The expression that “there is no property in a witness” recognises that courts (and, in principle, tribunals) are entitled to receive every person’s evidence to ascertain the truth in disputes before them.[1]

Expert witnesses, while often retained privately by parties to disputes, are commonly engaged on the basis that their paramount duty is to assist the court or tribunal, which overrides any obligation to those who appoint them or pay their fees. In other words, their primary role is to provide an independent opinion on matters in dispute, and by doing so, assist in their determination.

In a recent decision referred to for the sake of confidentiality as A v B,[2] the English High Court of Justice (sitting as the Technology and Construction Court) restrained the defendants from acting as experts in an ICC arbitration. It did so by finding that the global group of companies with which the defendants were affiliated, and under whose banner they marketed themselves (Expert Group), owed a fiduciary duty of loyalty to the claimant, which the defendants had breached by accepting instructions from the claimant’s opponent without the claimant’s informed consent. The Court held the duty of loyalty applied simultaneously with, and was not excluded by, the experts’ duties of independence.

The facts

The claimant is a developer of a petrochemical plant (Developer). The Developer had entered into:

  • contracts with EPCM contractors for the provision of engineering, procurement and construction management services for the project (EPCM Contracts); and

  • contracts with a construction contractor for the construction of facilities required for the project (Construction Contracts).

A dispute about delays under the Construction Contracts became the subject of ICC arbitration proceedings (Construction Arbitration), in which the construction contractor sought payment (among other things) for delays allegedly caused by the late release of “Issued for Construction” drawings.

The relevant drawings were produced under the EPCM Contracts. Accordingly, to the extent the construction contractor’s claims were upheld against the Developer, the Developer would seek to recover its loss from the EPCM contractors.

The Developer appointed the first defendant, based in Asia, to prepare a report containing expert programming and delay analysis in connection with the Construction Arbitration. The first defendant’s scope also included the provision of “ad-hoc support to [the Developer] and its professional team in the arbitration”.  

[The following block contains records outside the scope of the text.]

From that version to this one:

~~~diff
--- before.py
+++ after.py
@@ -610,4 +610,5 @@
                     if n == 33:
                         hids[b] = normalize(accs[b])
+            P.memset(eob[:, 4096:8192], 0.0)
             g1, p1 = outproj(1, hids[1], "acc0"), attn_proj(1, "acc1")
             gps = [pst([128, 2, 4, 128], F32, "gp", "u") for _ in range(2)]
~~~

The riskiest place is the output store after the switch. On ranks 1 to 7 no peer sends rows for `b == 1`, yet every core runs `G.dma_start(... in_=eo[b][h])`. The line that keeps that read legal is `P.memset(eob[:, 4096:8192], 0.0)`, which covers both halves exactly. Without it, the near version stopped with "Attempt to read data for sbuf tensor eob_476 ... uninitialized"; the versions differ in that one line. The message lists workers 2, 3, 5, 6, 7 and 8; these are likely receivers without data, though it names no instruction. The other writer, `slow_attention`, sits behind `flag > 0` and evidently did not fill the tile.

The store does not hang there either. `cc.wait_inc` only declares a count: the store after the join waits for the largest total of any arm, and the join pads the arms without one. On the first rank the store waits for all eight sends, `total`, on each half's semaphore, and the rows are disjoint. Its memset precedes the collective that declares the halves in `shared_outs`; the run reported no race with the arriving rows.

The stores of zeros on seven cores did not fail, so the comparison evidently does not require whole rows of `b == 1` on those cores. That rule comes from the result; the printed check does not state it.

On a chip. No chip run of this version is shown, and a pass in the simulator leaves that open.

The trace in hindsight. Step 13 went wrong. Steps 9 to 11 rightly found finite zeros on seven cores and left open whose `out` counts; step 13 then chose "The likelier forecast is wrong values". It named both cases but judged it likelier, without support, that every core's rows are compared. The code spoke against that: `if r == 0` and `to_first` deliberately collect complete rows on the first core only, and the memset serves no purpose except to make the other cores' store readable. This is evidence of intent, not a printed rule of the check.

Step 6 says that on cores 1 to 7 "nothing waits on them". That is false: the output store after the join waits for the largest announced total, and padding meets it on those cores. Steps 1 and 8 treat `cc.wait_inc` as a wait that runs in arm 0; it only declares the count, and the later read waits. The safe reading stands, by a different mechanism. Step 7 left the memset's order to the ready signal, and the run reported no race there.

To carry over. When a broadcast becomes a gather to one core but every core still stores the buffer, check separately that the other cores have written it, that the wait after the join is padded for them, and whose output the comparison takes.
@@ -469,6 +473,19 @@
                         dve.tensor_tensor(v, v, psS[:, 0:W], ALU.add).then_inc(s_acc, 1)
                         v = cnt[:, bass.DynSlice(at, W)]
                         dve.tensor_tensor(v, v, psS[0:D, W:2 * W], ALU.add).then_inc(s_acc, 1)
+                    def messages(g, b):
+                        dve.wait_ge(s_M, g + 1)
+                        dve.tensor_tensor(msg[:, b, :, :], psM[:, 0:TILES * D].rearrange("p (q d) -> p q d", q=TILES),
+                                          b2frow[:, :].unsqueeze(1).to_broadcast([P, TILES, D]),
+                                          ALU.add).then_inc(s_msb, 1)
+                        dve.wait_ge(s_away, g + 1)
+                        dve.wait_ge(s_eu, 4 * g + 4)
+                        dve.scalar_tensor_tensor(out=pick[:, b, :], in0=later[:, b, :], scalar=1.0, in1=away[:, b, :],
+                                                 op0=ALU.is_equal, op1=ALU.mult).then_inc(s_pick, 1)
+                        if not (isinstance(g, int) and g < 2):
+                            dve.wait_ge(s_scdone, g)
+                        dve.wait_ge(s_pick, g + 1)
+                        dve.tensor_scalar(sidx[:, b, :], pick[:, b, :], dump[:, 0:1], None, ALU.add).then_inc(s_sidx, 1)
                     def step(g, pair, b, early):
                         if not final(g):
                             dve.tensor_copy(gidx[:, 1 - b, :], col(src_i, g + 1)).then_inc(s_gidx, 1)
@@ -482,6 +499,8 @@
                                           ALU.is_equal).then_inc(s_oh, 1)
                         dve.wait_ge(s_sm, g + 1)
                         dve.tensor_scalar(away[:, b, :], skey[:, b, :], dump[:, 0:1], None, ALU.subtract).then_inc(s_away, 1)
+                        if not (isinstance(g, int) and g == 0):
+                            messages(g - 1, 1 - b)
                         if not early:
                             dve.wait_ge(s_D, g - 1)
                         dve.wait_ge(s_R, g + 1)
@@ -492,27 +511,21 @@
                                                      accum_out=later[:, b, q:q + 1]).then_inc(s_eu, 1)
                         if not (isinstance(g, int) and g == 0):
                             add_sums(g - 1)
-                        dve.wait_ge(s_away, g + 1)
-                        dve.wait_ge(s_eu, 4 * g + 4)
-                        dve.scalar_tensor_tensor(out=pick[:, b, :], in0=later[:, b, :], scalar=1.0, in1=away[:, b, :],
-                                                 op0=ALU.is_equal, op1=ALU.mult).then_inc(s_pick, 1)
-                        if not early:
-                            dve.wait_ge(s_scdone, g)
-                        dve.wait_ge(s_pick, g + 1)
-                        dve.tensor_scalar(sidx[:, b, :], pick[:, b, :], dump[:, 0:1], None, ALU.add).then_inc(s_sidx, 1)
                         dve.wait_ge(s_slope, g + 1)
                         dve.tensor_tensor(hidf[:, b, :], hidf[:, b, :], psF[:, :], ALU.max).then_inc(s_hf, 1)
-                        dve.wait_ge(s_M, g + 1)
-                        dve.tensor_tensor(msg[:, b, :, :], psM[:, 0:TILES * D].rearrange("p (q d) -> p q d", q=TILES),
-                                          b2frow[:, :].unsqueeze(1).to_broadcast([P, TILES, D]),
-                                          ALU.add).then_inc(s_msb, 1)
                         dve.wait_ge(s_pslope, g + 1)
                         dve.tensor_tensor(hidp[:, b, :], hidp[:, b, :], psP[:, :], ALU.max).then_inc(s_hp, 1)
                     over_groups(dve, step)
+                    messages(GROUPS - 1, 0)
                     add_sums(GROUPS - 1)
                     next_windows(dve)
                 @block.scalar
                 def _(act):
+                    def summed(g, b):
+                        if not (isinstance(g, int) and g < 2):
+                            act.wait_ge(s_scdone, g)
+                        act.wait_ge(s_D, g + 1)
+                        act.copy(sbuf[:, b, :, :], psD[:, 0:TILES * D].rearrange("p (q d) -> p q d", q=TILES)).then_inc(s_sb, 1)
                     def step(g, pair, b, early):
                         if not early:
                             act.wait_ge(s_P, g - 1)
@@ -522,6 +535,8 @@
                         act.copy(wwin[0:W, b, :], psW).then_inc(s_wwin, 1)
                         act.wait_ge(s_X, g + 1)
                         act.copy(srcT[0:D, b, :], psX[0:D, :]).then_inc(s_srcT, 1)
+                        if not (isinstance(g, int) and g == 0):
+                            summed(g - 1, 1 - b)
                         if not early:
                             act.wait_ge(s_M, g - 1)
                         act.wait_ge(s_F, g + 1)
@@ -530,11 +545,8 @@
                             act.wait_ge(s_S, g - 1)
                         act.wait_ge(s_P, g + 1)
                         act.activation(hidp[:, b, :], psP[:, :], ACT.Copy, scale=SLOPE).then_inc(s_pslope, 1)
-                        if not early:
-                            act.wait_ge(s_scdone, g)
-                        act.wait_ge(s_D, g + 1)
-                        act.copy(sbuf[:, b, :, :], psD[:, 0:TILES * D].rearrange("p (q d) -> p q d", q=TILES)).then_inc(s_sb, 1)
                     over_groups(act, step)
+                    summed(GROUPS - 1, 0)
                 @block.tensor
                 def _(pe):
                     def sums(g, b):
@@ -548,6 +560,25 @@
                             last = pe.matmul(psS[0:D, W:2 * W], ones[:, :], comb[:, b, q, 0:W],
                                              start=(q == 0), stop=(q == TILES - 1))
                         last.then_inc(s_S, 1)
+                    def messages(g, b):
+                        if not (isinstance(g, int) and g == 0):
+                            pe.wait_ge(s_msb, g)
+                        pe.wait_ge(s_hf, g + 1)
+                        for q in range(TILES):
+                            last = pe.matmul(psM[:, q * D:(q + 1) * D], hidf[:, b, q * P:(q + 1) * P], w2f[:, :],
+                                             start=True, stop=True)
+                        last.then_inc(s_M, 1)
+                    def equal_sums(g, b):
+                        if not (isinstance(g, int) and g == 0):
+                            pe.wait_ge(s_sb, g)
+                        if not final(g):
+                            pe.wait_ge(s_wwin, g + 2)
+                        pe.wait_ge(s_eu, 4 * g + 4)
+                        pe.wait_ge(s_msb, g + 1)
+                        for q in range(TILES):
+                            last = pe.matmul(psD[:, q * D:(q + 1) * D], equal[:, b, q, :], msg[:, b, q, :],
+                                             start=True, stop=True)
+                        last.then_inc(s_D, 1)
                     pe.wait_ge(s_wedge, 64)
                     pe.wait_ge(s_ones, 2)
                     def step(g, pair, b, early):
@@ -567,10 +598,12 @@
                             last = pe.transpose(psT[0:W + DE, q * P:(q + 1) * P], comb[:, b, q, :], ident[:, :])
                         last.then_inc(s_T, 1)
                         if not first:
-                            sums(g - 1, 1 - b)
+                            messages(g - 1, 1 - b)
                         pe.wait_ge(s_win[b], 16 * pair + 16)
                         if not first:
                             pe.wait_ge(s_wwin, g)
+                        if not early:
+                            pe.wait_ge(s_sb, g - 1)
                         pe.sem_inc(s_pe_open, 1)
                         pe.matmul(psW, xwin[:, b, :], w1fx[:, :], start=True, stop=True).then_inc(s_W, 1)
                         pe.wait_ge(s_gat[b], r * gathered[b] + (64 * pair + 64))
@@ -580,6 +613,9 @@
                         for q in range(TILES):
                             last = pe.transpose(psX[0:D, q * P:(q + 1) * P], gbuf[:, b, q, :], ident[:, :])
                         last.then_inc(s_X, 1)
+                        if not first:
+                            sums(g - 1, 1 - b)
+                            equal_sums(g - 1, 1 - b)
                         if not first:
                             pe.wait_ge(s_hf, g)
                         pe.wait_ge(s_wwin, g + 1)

Disputes between the Developer and the EPCM contractors culminated in separate but related ICC arbitration proceedings between those parties (EPCM Arbitration). In the EPCM Arbitration, the Developer counterclaimed against the EPCM contractors, including for any amounts payable to its construction contractor as a result of the EPCM contractors’ alleged failure to manage and supervise the construction works.

The EPCM contractors approached another expert, also affiliated with the Expert Group but located outside Asia, to provide quantum and delay expert services in connection with the EPCM Arbitration.

The Developer was notified of the EPCM contractors’ approach, but was also informed that the defendants considered there was no conflict preventing the acceptance of instructions in the EPCM Arbitration. The defendants’ position, explained to the Developer, was that the relevant experts practised from offices in different regions and would establish information barriers to ensure their electronic, as well as physical, separation.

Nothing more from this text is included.